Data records
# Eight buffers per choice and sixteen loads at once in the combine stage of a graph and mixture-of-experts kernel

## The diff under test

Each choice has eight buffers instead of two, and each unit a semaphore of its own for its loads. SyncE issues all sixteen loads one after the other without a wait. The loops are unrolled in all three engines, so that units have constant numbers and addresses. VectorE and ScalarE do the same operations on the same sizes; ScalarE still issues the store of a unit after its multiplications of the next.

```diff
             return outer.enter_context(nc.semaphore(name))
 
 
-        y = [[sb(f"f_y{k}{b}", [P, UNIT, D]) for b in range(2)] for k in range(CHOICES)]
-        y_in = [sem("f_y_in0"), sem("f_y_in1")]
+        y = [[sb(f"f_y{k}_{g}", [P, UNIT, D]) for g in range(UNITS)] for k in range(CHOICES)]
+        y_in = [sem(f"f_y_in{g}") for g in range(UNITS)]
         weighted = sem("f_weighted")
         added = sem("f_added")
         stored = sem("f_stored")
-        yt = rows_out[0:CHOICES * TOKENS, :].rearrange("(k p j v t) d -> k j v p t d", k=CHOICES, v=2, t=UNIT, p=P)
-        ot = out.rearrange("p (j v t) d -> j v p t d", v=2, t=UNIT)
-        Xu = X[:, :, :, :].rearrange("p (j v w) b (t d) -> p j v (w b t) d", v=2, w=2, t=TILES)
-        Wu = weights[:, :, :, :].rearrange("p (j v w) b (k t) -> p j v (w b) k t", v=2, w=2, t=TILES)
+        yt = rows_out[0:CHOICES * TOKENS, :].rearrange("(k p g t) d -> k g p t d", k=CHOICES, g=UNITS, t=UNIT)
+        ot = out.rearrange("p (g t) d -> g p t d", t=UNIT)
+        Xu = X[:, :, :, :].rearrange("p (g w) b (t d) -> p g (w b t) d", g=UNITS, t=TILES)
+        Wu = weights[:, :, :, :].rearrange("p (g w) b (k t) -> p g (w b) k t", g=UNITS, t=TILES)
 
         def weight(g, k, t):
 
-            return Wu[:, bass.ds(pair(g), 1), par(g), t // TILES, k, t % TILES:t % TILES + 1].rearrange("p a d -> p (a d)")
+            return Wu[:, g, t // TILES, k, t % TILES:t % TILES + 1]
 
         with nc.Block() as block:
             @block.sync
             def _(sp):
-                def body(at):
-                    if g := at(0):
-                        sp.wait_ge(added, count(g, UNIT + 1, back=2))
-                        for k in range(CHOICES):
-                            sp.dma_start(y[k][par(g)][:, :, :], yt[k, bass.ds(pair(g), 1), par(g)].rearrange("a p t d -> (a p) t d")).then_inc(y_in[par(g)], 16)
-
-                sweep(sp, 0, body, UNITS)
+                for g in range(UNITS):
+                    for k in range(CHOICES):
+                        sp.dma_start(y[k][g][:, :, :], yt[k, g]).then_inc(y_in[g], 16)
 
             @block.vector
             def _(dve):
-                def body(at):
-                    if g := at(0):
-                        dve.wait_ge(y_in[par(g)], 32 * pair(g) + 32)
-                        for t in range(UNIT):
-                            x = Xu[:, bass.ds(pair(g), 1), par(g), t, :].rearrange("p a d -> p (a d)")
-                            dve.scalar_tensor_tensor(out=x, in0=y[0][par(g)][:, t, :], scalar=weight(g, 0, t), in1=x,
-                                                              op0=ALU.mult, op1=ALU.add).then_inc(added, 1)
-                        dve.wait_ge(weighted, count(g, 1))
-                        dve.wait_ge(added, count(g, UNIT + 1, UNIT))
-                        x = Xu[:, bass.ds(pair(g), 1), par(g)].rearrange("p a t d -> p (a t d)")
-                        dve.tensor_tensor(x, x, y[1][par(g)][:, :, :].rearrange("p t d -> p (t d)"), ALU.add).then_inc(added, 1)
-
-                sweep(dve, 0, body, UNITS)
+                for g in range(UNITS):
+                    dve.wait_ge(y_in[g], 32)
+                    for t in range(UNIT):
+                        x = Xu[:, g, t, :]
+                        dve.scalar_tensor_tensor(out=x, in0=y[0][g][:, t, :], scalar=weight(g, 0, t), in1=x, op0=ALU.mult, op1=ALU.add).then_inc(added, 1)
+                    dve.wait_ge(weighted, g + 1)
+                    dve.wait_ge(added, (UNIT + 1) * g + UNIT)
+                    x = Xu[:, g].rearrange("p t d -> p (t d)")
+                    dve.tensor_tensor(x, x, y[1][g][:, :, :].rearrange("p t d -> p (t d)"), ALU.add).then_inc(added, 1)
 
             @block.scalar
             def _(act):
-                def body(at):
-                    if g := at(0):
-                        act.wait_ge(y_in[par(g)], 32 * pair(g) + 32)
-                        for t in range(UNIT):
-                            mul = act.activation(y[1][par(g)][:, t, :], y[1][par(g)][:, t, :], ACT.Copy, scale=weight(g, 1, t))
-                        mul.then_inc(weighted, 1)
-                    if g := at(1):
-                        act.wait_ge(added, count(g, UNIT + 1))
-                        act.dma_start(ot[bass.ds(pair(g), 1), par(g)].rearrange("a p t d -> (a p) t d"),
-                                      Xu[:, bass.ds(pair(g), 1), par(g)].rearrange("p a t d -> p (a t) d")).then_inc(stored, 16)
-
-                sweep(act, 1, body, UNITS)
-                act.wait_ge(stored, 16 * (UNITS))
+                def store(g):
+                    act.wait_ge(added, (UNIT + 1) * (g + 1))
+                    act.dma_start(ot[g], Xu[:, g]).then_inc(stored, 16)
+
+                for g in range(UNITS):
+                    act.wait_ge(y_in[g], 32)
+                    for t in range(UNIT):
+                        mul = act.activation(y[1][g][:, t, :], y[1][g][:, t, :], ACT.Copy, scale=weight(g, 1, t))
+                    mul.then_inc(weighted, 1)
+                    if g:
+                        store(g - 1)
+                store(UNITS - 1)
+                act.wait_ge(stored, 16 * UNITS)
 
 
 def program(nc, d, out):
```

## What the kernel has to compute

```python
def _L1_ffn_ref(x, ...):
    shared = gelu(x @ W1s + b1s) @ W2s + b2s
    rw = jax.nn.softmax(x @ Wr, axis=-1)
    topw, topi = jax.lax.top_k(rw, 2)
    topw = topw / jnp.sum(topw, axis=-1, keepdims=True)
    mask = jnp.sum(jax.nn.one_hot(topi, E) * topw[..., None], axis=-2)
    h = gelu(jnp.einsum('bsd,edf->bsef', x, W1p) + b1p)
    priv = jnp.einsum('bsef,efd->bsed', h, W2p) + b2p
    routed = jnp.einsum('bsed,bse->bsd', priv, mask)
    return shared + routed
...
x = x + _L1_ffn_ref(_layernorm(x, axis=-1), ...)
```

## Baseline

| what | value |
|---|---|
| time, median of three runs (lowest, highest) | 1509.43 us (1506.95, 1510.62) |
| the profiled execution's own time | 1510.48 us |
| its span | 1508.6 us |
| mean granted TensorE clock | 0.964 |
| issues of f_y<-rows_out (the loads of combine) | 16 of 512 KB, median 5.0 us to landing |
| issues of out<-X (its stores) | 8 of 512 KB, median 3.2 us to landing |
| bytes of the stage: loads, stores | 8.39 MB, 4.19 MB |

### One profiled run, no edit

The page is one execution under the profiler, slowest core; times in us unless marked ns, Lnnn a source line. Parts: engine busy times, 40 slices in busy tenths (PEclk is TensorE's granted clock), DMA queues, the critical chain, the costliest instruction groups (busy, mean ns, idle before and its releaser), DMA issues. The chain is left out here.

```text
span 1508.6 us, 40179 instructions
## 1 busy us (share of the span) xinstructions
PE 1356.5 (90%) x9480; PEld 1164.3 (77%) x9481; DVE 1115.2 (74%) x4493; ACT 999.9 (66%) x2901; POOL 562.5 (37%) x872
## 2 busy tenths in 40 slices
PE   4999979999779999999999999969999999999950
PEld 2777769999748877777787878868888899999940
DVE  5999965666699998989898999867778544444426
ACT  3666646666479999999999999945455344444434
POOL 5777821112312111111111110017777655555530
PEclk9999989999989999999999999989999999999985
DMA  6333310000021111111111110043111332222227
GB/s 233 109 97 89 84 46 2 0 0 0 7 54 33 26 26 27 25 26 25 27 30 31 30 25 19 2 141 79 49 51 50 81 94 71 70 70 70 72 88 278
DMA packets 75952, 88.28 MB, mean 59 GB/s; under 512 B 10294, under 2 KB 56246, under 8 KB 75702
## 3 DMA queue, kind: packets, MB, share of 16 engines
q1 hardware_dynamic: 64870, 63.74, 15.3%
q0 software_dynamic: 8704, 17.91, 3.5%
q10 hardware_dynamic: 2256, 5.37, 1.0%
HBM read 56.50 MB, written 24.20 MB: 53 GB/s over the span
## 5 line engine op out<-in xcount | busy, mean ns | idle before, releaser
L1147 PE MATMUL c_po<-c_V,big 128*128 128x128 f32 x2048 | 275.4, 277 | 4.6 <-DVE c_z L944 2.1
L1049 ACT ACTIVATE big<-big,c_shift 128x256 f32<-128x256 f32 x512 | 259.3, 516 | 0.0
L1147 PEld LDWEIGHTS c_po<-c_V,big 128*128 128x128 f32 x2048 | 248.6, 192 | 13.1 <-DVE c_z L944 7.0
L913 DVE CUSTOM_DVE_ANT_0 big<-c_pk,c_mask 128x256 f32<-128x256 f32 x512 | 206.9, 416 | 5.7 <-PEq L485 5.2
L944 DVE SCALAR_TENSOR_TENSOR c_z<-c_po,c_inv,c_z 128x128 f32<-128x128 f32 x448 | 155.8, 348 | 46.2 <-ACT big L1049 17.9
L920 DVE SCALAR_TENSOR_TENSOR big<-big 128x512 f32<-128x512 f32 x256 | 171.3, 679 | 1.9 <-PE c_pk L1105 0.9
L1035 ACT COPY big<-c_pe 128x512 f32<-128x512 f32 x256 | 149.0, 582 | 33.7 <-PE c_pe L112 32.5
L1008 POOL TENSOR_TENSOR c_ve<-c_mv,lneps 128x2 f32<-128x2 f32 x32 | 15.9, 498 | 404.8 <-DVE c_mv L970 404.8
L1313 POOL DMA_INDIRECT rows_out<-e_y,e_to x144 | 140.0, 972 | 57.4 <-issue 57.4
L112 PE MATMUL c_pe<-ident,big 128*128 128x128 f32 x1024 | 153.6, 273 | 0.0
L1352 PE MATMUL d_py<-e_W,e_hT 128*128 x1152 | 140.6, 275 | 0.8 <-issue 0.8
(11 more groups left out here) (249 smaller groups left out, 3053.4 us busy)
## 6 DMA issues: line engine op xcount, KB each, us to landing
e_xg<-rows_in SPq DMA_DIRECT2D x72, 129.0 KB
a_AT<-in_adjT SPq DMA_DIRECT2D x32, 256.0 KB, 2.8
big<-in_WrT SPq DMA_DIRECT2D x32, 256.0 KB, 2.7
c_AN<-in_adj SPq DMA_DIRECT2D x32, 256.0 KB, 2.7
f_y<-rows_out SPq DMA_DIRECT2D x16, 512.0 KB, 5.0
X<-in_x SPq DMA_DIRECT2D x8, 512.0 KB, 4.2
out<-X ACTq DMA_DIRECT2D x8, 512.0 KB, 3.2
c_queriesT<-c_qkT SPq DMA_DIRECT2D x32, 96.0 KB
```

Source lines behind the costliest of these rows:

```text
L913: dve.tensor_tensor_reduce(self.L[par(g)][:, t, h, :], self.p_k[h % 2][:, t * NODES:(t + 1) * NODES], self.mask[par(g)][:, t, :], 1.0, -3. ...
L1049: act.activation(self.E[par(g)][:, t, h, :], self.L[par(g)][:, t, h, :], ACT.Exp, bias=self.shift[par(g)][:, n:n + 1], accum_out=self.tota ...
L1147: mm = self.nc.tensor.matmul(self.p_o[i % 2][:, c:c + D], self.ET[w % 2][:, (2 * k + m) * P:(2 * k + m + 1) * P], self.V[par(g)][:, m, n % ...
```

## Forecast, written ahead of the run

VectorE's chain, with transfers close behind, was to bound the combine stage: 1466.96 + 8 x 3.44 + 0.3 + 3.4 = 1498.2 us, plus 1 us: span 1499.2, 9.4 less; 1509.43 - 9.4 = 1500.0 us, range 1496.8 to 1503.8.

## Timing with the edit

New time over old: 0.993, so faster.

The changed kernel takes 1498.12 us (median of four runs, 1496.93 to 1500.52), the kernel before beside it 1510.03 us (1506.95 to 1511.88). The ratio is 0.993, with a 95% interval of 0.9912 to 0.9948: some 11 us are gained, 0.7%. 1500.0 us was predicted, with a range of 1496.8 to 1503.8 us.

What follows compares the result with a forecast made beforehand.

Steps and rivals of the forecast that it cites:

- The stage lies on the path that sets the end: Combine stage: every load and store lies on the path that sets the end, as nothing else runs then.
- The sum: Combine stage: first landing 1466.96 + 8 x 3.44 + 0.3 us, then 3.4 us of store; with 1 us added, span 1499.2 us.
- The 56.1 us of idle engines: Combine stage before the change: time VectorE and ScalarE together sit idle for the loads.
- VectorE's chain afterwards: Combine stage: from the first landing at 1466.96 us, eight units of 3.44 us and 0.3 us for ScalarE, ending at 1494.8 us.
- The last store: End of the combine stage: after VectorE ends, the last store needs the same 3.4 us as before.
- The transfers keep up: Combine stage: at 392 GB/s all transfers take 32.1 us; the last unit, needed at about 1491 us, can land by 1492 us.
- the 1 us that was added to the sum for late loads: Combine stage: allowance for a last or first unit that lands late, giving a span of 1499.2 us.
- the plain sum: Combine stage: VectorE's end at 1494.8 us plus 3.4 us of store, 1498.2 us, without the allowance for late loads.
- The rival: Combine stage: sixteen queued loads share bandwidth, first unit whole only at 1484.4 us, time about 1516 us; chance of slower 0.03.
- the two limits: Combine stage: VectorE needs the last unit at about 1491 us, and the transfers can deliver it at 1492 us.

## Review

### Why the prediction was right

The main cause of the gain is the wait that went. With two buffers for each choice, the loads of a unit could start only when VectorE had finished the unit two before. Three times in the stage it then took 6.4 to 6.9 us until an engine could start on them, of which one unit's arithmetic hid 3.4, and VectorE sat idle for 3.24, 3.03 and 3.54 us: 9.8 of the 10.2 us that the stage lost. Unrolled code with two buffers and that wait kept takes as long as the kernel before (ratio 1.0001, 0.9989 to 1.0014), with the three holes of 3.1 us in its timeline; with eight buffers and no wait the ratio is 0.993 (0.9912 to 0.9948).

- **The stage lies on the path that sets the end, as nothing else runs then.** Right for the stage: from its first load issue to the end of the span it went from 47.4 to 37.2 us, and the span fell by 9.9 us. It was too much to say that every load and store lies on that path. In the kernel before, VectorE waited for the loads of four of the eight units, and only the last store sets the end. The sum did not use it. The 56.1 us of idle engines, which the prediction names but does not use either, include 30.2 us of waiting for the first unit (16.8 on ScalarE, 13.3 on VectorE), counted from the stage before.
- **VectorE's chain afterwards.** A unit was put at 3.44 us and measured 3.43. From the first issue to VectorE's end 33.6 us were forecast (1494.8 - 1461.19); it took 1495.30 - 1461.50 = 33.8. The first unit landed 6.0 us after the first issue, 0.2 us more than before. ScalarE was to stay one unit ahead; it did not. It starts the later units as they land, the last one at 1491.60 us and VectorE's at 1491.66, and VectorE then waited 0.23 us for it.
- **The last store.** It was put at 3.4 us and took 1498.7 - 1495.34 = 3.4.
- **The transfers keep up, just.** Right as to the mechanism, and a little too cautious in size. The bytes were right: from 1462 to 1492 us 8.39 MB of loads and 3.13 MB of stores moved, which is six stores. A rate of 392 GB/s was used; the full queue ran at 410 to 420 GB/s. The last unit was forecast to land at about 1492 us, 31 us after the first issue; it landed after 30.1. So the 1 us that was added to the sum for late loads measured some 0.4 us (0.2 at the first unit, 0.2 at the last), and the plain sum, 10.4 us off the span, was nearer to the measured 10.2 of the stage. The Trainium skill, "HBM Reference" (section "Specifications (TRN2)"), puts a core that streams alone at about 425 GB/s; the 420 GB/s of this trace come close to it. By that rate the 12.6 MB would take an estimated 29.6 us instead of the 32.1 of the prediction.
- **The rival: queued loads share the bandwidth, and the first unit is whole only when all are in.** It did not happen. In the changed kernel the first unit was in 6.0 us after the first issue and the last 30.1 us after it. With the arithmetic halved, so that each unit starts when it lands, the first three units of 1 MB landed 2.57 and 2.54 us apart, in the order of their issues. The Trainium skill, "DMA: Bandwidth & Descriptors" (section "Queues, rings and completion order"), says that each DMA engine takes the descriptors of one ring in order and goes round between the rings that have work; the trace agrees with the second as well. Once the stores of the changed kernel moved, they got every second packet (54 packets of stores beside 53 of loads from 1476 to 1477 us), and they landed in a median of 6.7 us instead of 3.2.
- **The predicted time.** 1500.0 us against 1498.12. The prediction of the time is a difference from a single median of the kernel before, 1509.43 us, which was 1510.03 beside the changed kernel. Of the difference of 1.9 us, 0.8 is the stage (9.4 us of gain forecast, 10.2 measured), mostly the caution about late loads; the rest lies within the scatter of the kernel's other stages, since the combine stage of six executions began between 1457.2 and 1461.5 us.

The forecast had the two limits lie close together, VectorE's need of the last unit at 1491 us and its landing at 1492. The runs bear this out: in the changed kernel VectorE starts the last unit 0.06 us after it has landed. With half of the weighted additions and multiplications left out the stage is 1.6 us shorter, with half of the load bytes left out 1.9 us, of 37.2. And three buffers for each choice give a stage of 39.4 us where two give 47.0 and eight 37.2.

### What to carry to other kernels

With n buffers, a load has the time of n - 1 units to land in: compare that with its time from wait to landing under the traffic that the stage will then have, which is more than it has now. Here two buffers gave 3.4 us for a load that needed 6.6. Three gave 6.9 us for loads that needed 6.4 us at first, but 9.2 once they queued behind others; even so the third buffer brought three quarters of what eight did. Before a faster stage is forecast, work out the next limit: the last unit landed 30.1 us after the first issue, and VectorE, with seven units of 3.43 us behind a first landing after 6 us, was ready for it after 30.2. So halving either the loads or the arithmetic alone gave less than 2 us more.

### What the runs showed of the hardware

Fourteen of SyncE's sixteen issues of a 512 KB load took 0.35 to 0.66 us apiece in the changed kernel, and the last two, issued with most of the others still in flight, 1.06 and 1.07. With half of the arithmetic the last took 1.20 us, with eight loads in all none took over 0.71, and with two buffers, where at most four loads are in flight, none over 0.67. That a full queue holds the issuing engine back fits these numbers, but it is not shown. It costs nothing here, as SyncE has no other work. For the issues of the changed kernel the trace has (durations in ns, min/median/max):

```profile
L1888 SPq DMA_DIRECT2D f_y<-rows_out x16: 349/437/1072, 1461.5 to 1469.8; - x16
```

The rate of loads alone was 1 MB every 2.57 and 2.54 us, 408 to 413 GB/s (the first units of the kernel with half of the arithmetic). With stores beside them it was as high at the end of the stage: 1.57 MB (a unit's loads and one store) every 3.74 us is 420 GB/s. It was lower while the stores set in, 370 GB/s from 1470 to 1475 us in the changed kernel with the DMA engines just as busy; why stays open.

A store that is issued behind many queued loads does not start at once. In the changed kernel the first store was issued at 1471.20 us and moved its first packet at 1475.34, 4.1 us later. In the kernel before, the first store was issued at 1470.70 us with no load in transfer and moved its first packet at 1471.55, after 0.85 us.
--
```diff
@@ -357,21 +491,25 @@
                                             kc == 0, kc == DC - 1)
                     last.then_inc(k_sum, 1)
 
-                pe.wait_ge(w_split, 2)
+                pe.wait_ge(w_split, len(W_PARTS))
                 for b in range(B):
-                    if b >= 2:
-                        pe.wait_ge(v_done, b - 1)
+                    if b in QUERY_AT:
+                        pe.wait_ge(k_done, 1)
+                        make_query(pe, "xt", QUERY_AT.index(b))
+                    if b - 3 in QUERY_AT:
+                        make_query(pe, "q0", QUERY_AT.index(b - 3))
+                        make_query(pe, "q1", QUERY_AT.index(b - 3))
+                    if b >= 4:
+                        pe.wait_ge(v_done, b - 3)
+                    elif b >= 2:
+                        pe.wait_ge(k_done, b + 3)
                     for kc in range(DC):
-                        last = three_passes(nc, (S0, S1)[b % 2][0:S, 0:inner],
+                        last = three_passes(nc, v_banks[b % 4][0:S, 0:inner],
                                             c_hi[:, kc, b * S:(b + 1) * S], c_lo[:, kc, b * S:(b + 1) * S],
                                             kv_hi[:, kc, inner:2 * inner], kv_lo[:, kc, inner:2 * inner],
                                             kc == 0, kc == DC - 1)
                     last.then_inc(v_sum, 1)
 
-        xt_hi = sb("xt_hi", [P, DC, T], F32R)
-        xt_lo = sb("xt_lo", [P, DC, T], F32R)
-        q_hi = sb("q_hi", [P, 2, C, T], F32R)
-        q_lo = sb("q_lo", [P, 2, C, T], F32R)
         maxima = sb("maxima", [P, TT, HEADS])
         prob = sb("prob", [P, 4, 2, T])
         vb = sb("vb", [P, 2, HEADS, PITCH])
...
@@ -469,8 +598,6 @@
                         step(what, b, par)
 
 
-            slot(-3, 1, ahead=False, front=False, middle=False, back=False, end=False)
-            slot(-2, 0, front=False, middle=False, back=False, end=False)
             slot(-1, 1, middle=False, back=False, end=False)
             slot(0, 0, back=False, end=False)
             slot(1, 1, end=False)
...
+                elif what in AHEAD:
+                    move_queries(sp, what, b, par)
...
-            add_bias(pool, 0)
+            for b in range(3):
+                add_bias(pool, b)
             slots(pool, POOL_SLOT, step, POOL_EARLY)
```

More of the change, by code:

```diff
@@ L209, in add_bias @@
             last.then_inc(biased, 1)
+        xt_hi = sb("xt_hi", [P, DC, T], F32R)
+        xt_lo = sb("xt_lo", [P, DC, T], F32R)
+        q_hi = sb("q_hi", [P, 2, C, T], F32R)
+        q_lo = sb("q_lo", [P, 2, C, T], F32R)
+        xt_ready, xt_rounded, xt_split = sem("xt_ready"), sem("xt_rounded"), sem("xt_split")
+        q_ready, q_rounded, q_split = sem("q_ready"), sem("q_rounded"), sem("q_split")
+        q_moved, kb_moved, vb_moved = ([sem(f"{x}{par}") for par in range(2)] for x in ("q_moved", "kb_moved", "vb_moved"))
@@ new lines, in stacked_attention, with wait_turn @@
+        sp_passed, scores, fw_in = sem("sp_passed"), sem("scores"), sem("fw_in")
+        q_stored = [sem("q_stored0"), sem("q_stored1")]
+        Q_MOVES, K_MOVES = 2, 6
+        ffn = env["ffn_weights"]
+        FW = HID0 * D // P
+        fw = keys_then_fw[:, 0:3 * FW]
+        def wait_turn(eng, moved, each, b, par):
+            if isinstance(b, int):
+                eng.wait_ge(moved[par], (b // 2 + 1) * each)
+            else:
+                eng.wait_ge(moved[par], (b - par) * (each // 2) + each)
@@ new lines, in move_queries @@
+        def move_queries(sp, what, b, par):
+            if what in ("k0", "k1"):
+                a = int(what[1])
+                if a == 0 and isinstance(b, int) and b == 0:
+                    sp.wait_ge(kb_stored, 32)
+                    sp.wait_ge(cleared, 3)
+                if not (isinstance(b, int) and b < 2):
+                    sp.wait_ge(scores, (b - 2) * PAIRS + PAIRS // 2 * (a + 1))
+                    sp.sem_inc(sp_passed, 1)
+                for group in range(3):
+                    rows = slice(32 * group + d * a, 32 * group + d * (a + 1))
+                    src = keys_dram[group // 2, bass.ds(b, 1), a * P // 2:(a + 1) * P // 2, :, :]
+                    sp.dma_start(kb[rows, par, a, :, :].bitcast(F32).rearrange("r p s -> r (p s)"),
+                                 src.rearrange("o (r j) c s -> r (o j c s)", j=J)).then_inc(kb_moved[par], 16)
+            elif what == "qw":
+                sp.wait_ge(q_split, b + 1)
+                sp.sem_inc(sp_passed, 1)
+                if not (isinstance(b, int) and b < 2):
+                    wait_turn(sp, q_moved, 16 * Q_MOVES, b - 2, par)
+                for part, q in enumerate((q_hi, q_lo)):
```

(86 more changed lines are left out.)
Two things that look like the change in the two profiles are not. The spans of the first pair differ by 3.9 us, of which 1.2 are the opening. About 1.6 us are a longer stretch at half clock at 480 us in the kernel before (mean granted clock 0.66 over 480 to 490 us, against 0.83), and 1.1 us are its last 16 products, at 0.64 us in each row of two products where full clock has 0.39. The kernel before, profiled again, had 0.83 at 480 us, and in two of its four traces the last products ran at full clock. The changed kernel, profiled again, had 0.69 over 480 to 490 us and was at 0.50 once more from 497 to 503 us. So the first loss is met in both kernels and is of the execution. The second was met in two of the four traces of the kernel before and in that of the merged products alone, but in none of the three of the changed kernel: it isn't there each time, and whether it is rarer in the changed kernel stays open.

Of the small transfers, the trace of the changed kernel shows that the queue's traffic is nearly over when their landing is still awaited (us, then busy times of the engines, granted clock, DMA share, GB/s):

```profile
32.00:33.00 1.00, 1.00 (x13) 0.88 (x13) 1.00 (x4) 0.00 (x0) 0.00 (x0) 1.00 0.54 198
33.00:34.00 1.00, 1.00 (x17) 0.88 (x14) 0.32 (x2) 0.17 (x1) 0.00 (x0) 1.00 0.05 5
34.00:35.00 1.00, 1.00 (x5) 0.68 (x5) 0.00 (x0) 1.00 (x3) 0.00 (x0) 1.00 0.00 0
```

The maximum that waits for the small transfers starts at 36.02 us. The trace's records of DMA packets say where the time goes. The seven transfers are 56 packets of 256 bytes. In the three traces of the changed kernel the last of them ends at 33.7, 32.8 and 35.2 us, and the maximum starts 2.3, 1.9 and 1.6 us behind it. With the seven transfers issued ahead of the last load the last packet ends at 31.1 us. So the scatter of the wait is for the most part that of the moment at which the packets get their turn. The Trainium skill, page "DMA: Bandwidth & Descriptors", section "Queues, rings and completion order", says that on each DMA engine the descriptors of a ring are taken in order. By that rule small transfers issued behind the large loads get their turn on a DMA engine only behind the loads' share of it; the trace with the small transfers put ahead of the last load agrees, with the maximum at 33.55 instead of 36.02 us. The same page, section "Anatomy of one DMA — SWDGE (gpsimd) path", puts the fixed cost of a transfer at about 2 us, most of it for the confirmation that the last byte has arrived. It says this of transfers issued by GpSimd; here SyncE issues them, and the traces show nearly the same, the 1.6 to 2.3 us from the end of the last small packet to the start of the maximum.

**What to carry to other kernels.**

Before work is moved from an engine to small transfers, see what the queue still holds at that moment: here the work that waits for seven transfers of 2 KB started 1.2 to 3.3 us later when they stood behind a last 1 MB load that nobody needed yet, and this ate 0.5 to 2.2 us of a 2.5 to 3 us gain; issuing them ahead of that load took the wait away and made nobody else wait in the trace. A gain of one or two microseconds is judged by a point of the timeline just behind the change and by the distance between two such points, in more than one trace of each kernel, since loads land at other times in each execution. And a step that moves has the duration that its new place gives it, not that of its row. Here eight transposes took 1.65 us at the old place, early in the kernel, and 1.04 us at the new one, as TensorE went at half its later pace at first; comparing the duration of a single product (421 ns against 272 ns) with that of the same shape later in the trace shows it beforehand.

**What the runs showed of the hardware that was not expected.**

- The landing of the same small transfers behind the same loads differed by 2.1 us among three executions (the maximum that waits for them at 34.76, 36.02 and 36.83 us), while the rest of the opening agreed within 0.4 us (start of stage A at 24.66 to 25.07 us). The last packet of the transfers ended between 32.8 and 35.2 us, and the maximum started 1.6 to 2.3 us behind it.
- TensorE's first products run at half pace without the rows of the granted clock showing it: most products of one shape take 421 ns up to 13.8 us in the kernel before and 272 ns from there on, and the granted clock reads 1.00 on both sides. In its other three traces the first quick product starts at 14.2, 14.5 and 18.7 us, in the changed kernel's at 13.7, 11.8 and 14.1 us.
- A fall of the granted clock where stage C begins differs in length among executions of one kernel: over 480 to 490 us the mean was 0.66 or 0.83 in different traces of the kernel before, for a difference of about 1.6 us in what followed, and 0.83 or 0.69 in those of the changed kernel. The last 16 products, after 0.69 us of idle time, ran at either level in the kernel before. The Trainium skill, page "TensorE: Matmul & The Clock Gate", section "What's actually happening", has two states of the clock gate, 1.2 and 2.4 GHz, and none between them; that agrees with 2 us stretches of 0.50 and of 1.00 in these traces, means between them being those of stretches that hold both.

- Goal of the exercise
Look through the entries above and report the number of lines that contain "isinstance". Write only the number.

- Solution for this exercise
4